World Cupp 2011 is a 2009 Indian Hindi-language sports crime film directed by debutante Ravi Kapoor. Starring Ravi Kapoor, Prem Chopra and Manesha Chatarji in the lead roles, the film deals with match fixings and involvement of the Underworld. The film was released theatrically on 18 December 2009.

==Plot==
The backdrop of the film is sports. The film deals with the game of Cricket. Antagonism for World Cup 2011, the Indian team is going on and teams from different countries are participating. One of the very strong players Ravi Indulkar from India.

In the end of the last decade of the 20th century, a slow but sure dispute between gangsters created roughness in the underworld. Some very high-profile people and businessman were extorted, but the media covered this news extensively and the government took a strict action against the underworld.

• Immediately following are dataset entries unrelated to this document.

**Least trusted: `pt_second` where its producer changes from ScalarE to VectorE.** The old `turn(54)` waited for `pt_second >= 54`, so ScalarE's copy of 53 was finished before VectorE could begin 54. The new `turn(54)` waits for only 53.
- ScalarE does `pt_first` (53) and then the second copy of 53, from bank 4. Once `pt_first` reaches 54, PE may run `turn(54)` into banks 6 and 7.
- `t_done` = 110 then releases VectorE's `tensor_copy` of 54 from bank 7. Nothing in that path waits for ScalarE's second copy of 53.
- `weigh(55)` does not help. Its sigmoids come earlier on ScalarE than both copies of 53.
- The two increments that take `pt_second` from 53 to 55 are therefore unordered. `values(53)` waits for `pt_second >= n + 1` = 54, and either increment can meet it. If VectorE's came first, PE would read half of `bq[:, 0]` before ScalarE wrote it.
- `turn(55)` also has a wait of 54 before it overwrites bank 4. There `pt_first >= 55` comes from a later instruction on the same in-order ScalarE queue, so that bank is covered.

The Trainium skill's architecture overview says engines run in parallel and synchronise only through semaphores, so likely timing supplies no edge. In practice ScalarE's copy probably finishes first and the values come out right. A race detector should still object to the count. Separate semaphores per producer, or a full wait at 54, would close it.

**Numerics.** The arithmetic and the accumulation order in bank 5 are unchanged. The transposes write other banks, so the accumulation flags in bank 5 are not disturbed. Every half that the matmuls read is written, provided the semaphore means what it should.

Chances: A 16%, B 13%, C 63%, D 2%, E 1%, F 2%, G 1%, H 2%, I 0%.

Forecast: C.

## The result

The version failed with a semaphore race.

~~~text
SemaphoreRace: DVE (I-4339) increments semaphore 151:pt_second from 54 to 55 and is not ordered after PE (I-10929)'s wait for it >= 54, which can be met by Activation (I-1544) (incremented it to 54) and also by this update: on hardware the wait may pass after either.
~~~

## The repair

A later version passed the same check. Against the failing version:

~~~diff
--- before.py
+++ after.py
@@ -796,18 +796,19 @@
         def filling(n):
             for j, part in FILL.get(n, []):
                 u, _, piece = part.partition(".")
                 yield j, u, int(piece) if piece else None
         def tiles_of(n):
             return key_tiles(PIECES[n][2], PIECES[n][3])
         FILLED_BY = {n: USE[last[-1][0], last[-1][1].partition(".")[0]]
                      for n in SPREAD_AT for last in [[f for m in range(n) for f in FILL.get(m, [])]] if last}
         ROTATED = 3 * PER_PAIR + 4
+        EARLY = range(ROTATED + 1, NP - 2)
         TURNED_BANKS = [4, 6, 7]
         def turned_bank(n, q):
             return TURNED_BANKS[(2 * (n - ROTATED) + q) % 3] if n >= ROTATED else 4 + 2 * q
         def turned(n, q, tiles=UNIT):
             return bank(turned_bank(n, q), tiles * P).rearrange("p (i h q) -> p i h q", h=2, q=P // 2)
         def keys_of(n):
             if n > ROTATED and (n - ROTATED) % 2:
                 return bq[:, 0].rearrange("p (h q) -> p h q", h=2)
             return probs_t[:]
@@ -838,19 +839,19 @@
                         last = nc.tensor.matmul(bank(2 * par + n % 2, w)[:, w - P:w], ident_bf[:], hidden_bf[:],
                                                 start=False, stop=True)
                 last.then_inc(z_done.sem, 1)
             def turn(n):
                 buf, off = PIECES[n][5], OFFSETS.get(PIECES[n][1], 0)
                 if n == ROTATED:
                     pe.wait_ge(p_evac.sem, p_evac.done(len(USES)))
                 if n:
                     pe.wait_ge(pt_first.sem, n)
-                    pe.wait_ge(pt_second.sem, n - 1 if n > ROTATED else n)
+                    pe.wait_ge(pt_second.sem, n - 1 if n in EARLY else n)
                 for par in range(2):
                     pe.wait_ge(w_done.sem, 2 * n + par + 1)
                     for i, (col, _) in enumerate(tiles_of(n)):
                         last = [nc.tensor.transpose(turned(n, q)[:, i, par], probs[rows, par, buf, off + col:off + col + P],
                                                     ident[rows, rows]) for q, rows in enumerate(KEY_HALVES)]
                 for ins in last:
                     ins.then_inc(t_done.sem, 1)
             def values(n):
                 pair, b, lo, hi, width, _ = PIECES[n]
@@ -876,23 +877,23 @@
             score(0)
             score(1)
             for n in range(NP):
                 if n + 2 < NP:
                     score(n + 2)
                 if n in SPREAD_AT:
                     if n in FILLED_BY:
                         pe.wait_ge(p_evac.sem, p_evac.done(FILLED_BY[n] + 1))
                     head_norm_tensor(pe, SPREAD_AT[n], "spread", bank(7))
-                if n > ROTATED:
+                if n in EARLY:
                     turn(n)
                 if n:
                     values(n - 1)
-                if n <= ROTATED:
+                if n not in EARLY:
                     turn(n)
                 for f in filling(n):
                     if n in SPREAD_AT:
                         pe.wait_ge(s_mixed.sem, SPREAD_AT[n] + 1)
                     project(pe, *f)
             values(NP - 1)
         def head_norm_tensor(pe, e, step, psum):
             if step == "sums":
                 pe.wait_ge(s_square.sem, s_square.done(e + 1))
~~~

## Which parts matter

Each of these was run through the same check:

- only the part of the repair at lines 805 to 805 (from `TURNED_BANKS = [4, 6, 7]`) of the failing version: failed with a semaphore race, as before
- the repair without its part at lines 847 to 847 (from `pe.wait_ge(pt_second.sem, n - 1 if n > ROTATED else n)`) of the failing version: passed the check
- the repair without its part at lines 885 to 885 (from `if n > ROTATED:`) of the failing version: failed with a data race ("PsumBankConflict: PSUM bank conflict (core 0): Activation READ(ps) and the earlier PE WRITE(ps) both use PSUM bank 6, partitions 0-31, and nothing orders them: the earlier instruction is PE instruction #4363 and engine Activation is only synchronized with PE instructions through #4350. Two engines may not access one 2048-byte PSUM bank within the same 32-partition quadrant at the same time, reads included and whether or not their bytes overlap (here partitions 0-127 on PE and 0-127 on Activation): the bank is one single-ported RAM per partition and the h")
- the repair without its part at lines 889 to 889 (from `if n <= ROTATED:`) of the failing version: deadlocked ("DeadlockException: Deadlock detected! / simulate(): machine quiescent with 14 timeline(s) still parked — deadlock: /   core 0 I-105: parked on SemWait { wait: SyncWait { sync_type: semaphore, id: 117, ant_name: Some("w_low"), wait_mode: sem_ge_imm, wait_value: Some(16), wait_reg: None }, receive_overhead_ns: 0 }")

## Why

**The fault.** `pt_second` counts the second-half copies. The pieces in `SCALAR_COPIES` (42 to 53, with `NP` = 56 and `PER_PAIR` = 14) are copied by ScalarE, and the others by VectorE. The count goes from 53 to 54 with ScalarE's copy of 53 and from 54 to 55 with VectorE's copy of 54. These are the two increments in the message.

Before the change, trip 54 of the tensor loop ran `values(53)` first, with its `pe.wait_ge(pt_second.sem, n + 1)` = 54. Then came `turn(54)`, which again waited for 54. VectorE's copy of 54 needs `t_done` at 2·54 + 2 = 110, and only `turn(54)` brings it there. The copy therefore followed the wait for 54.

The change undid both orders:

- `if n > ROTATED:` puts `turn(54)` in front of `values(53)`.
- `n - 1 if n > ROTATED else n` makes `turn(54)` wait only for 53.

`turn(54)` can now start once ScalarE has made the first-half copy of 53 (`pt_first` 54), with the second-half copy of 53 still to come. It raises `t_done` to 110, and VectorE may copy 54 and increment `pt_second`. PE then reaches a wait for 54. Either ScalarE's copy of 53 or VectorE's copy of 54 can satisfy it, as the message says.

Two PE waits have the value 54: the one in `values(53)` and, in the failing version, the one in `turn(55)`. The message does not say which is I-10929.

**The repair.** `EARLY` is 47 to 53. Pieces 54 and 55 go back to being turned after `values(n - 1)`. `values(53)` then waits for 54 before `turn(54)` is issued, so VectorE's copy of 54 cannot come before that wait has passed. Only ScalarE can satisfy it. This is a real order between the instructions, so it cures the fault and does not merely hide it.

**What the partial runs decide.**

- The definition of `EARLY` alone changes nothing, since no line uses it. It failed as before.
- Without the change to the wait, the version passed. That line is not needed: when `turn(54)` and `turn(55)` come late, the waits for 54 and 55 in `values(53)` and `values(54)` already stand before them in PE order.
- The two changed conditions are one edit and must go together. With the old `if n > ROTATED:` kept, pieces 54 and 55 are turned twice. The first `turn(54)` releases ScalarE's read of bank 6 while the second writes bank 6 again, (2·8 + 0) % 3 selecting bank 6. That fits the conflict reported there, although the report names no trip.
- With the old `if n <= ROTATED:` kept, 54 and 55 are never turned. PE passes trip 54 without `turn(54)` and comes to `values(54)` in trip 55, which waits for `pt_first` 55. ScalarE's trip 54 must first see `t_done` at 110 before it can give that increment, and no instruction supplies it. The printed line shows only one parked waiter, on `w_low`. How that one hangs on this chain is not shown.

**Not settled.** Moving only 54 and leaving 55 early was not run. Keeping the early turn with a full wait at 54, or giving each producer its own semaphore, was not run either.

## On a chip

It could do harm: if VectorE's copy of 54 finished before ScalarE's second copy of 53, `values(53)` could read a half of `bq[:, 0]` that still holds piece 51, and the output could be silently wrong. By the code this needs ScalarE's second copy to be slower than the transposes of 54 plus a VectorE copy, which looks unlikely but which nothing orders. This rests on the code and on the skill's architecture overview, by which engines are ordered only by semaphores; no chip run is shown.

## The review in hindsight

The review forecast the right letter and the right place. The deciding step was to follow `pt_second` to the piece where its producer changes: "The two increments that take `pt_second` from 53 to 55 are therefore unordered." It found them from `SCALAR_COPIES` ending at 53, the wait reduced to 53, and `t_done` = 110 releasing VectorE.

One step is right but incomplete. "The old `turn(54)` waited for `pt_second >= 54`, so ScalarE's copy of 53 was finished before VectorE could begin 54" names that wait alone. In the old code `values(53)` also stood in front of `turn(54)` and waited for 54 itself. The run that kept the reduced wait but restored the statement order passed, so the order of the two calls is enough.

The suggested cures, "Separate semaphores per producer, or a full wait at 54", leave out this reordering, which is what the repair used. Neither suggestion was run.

And the braking impact was created when home minister R.R. Patil completely banned the dance bars in Mumbai.

In such conditions when circumstances were not so good. Then underworld centralized attention on sports as a source of making money, and they aimed the most glamorous game "Cricket". Ravi Kapoor is playing the main lead, as Caption Ravi Indulkar of the Indian Cricket team. His four friends Rajpal, Hiten, Irfan and Balwinder, they fix a World Cupp match held in 2007 against Pakistan with a bookie- Shobhan. And then the twist as always they are exposed by press reporter Balakrishnan. BICI bans the caption Ravi Indulkar and his four teammates for four years. Ravi's girlfriend Soha also leaves him because of his deeds and in the meantime Ravi also loses his dad.

The coach once again gives chance to Ravi and his four teammates after proving their patriotism to play World Cupp 2011. Once again India faces its arch rivals Pakistan in final. Everyone has a doubt in their mind and as we know history repeat itself, king of bookies Shobhan once again tries to fix the match with the help of Ravi. This time Ravi refuses his offer, in retaliation he kidnaps Ravi's girlfriend Soha who is Physiotherapist of Indian cricket team. As soon as Ravi learns of Soha's kidnapping he informs the Home minister who then puts an encounter specialist on this job. The encounter specialist rescues Soha at the risk of his life. On the other hand, Ravi is struggling to win World Cupp 2011.

==Cast==
- Ravi Kapoor - Ravi
- Puneet Vasishtha - Special appearance
- Manesha Chatarji - Soha
- Zakir Hussain - Bookie Shobhaan
- Smita Jaykar - Ravi's mother
- Suresh Oberoi - Coach
- Prem Chopra - BICI Chairman
- Aadesh Shrivastav - Guest appearance

==Soundtrack==
The music was composed by Aadesh Shrivastava and released by Saregama. All lyrics were written by Sameer.

Track list
| No. | Title | Singer(s) | Length |
|---|---|---|---|
| 1. | "My Heart Says To Me" | Aadesh Shrivastava | 6:06 |
| 2. | "Cheers Bol" | Aadesh Shrivastava | 3:50 |
| 3. | "Forever" | Vijayta Pandit, Shaan | 6:05 |
| 4. | "Suruma Mohabatwala" | Aasma | 4:42 |
| 5. | "Kahan Ho Bhaiya" | Shankar Mahadevan | 6:32 |
| 6. | "Lets Rock India" | Shaan, Aadesh Shrivastava | 4:52 |
| 7. | "Bindaas Bala" | Shraddha Pandit, Bob | 4:27 |
| 8. | "My Heart Says To Me (Version 2)" | Javed Ali | 6:07 |
| Total length: |  |  | 42:41 |

==Reception==

The film received mostly negative reviews from critics. However it has now attainted cult-like status after YouTuber 'The Covert Indian' made a roast video on the movie's ridiculous plot-line and laughable cricket action.